Cyrus sat, quietly watching his brother’s turmoil. Should I do
it? What if I refuse?
Chase’s internal argument didn’t mean a thing to Cyrus, because he knew he was going to get his way. He hadn’t seen Chase cry in over ten years. Chase was as tough as they came. He had a good idea what these tears were for, but he’d deal with that when the time came. At the moment, he didn’t give a fuck. All he wanted was Wolf gone, and he wanted Chase to do the dirty deed.
Chase sat up in his seat and wiped his eyes with the hem of his Ed Hardy T-shirt. His face was a weird mix of emotions: anger and resentment, sorrow and hurt, and acceptance and resignation. He turned his head and looked at Cyrus; his eyes were like ice. “How soon do you need it done?” he asked, standing.
Cyrus also took to his feet, as he really didn’t want Chase standing over him at that point in the conversation. “End of next week at the very latest—but the sooner, the better.”
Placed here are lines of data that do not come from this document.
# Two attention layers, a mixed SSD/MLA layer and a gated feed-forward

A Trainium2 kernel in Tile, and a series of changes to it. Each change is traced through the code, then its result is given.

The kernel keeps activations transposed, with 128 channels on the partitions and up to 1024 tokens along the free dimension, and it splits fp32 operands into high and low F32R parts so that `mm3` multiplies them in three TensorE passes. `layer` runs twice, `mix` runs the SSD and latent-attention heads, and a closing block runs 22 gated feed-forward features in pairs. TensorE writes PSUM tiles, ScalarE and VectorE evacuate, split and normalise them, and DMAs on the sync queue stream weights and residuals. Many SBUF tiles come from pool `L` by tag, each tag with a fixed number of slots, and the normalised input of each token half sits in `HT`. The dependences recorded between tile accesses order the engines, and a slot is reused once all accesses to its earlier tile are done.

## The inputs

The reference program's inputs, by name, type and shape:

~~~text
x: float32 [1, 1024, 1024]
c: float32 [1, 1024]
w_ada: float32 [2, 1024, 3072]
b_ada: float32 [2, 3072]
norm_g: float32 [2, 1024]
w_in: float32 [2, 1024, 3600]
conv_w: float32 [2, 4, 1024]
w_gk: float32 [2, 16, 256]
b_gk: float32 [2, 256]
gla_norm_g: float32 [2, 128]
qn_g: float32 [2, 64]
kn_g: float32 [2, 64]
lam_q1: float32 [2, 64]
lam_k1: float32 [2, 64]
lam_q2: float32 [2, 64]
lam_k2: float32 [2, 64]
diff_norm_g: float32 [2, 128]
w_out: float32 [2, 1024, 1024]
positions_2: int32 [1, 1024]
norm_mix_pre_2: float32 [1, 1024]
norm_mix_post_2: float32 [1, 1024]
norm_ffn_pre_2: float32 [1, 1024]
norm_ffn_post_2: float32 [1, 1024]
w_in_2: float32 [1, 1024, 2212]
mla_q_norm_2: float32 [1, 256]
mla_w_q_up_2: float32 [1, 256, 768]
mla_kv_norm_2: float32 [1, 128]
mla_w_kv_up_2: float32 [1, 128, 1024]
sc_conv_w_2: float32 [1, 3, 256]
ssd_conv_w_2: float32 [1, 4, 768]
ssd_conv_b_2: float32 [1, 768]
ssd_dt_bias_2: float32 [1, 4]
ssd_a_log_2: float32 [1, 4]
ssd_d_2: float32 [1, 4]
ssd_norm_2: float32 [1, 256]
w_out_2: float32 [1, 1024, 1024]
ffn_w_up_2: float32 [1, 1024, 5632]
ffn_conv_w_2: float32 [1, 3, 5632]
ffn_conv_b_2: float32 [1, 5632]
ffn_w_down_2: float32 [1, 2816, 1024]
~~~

Chase looked at him with his icy eyes and nodded. “All right, Cyrus. I need to let you know a few things right now, if that’s all right with you. I mean, these things might not mean shit to you, but they mean something to me…and they carry weight. You ready?”
Cyrus shrugged. He wasn’t in the mood to hear a lecture, and he wanted to get out of there and tell Khalid the good news that they’d gotten their way, but if Chase felt like he needed to get up on his creaky-ass, crime-laden soapbox and preach one of his hypocritical sermons, then he had a moment to pretend he was listening. Cyrus smiled and said, “Go ahead, Smoke. I’m listening.”